Positif : un naufrage où ni les personnages ni les situations ne sont crédibles (...) une série de quiproquos et d’énigmes qui font écho à diverses notions de psychanalyse (transferts et autres complexes oedipiens). Une belle idée que le scénariste-réalisateur n’a pas su exploiter.
Télérama : Objet bizarre que cette comédie en forme de salle des pas perdus (…) On comprend que ce film mistigri, né avant l’euro et totalement dépourvu de mise en scène, ait tardé à trouver un distributeur bon public
Studio : Le réalisateur semble dépassé par les personnages et les situations qu’il a lui-même mis en place. Résultat : plutôt que de se perdre dans ce labyrinthe feutré (...), on reste trop souvent extérieur. Dommage !

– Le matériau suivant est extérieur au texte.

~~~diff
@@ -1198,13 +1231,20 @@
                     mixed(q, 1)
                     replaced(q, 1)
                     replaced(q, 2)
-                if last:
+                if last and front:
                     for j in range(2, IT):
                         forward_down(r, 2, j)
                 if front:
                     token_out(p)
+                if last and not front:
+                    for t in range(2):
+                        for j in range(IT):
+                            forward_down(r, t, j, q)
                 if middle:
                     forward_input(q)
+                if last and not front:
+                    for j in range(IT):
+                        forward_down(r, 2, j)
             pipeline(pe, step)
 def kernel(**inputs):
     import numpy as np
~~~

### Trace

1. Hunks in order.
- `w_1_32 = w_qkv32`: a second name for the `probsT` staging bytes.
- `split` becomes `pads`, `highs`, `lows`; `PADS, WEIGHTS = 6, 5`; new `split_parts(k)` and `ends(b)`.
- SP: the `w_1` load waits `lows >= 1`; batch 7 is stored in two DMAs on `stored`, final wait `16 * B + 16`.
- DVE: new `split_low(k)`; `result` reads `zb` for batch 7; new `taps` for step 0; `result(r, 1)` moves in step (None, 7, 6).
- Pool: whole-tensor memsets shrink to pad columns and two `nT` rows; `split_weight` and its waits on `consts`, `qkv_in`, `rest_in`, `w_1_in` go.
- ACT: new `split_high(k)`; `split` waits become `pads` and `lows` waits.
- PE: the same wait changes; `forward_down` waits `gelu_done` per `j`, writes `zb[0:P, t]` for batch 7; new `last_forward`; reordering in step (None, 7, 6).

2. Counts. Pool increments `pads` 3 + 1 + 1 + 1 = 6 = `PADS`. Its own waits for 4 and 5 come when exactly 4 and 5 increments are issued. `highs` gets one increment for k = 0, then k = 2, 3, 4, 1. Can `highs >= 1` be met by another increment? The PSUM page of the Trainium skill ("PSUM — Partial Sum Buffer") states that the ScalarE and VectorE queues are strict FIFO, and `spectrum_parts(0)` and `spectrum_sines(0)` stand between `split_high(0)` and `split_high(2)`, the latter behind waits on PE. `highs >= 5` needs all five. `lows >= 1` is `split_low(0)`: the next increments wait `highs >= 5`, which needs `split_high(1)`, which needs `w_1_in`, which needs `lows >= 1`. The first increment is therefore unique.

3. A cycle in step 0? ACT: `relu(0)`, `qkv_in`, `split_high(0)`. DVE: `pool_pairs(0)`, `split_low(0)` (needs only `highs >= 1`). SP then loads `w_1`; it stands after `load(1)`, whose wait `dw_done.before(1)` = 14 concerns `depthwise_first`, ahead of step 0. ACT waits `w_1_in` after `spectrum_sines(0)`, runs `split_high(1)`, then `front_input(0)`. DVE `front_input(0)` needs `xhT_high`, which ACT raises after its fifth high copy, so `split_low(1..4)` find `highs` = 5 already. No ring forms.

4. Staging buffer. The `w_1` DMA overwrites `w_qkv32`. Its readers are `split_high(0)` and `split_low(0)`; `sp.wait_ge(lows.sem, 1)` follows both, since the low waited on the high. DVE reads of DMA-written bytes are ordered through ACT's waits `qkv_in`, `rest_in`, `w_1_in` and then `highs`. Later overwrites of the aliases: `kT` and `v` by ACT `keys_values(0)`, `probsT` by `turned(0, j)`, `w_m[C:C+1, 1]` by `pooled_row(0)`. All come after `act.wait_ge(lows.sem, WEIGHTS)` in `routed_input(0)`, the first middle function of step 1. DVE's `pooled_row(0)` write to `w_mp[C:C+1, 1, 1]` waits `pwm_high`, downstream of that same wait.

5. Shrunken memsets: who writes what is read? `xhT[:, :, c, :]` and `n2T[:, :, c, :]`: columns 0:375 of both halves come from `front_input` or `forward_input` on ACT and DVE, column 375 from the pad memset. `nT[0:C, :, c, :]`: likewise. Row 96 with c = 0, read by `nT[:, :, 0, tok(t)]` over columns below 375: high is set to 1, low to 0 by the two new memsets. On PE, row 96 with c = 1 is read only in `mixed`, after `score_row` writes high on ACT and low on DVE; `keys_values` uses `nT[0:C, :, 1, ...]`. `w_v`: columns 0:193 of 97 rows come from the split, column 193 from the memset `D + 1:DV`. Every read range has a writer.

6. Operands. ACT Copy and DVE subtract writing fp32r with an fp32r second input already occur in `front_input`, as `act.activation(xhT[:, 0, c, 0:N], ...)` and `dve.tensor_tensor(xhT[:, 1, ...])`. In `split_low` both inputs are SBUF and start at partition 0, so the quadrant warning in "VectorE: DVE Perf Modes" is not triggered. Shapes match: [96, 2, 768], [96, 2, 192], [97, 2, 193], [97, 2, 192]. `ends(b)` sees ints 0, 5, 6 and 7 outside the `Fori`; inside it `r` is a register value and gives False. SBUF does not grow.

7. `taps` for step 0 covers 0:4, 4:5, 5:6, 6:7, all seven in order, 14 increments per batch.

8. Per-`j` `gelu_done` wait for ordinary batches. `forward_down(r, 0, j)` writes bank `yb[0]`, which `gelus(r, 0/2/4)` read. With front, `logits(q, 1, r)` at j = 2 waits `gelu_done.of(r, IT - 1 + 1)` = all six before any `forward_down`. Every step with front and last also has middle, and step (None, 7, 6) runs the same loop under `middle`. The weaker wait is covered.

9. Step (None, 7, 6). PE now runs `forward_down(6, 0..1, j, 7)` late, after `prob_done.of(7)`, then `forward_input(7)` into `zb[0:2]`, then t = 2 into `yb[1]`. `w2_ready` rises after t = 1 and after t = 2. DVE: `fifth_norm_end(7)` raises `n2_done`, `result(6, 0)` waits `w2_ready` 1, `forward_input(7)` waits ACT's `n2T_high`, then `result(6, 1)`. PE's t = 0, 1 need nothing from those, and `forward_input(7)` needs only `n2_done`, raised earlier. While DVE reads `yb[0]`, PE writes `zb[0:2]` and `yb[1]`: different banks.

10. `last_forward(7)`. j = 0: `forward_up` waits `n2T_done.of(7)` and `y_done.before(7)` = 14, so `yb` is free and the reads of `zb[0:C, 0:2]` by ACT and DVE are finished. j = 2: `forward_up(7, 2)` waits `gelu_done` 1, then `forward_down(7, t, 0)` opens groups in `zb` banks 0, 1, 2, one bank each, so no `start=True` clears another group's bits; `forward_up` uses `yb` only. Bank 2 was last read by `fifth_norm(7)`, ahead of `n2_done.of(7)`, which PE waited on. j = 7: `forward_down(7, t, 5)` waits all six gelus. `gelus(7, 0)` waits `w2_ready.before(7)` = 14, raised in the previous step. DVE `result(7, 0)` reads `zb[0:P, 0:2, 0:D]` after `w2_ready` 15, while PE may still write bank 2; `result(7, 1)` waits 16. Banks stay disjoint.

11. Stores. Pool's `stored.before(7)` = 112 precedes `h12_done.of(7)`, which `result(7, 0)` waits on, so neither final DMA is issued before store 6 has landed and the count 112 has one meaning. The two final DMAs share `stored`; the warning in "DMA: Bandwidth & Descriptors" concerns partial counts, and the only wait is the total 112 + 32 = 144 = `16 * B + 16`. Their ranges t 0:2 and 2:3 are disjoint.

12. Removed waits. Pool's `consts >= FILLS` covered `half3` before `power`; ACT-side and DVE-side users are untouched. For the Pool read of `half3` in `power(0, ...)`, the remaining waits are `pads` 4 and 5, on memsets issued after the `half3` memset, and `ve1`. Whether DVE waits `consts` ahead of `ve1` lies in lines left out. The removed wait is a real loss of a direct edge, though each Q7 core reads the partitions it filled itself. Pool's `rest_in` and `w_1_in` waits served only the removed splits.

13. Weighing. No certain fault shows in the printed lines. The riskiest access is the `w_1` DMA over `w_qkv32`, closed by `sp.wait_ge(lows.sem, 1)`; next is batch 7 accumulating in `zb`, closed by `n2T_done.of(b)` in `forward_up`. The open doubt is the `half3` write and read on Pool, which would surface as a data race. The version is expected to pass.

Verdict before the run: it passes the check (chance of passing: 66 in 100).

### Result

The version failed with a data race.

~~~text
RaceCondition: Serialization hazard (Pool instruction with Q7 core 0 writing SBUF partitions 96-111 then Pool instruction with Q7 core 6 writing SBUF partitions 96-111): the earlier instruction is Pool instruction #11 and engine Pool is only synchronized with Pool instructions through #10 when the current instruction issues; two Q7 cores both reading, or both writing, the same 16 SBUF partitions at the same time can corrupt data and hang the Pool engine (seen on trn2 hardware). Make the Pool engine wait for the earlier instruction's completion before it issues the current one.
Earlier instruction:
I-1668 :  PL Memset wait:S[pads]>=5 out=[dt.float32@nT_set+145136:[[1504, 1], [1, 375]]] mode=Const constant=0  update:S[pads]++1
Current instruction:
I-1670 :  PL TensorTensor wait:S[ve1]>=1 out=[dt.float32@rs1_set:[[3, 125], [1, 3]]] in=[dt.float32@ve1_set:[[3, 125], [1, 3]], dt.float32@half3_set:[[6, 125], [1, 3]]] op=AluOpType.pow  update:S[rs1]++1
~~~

Télé Ciné Obs : De Bulle Ogier à Jerry Hall, on croise des visages connus au détour de chaque scène, mais pas le moindre talent. Bref, un nanar d’anthologie.
L’Humanité : Cette comédie policière caricaturant la psychanalyse est intolérablement niaise, et offre en sus une grotesque vision touristique de Paris.
Aden : Parodie volontaire... ou ratage intégral ? Les deux, probablement.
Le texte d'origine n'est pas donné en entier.